Flying distance for a dictator, neutral on nukes: why Vietnam's perfect for Trump-Kim summit

The location for the second summit between US President Donald Trump and North Korean leader Kim Jong-un has become a topic of much speculation by the global media following the White House's announcement that the meeting would take place in late February.

The selection of the venue is highly symbolic diplomatically, and therefore the decision will have strategic implications and reflect geopolitical considerations.

Multiple recent reports have identified Vietnam as front runner. Among its cities seen as most likely to host the summit are: Hanoi, the national capital; Da Nang, site of the 2017 Asia-Pacific Economic Cooperation meeting; and Ho Chi Minh City, the country's commercial hub and once the capital of the US-backed Southern government during the Vietnam war.

Other countries that have emerged as potential candidates include Thailand, Indonesia, Mongolia, Singapore and Hawaii.

Hanoi has made no secret of its interest in hosting the highly anticipated event, with the Vietnamese Prime Minister Nguyen Xuan Phuc vowing last week to "do our best to facilitate the meeting" were his country to be chosen.

Kim Jong-un and Donald Trump at the first US-North Korea summit, in Singapore. Photo: AFP

As host, Vietnam would satisfy several important criteria. It is near to North Korea and within flying range of Kim's Soviet-era private plane. Equally important is its neutral stance on North Korea's nuclear programme.

Vietnam is also one of the few countries in the world to maintain good relations with both the US and North Korea " respectively, the world's leading free democracy and its most repressive communist regime.

And, being one of the world's few surviving communist nations, Vietnam is a long-time ally of North Korea.

In 1950, four years before Vietnam won its independence from France, North Korea became one of the first nations to recognise the communist regime in Hanoi diplomatically. It also provided material aid and personnel to North Vietnam during its war with the US. More recently, Hanoi helped Pyongyang deal with a famine by supplying it with food, swapping rice for weapons.

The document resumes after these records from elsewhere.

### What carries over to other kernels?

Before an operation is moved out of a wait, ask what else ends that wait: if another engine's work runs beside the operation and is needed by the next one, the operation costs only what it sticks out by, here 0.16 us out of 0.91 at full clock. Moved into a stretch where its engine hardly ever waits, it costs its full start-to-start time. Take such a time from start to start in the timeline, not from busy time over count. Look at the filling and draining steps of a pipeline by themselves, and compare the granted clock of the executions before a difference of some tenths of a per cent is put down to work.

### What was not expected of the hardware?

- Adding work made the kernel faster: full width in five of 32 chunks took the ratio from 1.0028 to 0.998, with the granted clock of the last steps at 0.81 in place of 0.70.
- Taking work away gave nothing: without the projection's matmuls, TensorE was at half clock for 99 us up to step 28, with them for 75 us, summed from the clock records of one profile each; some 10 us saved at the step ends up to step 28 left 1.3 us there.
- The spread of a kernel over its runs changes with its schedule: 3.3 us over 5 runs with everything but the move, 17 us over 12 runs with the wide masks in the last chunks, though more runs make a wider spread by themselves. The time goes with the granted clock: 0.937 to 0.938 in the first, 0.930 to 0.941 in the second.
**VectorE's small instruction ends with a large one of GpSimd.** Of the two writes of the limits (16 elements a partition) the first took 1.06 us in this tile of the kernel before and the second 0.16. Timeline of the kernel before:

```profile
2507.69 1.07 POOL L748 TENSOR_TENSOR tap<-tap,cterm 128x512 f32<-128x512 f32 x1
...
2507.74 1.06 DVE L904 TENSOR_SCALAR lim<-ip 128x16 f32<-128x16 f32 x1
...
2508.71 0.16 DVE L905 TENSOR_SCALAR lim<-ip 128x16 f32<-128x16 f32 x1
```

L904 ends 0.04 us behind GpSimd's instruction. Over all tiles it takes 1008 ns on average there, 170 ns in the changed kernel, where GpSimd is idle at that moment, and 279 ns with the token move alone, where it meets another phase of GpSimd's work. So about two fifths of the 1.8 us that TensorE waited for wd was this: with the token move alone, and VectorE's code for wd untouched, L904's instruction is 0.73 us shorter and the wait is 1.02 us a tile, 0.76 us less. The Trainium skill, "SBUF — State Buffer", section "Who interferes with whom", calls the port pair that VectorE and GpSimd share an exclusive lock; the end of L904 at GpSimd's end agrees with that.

Vietnam and the US, meanwhile, did not normalise relations until 1995, two decades after North Vietnam defeated the American-backed South Vietnamese regime to end the Vietnam war. However, their relations have warmed rapidly in recent years. In 2016, the US dropped an arms embargo on Vietnam and one year later a US Navy aircraft carrier visited the country for the first time since the end of the Vietnam war. The former foes also engage in increasing military and security cooperation, apparently in an effort to balance China's rising influence.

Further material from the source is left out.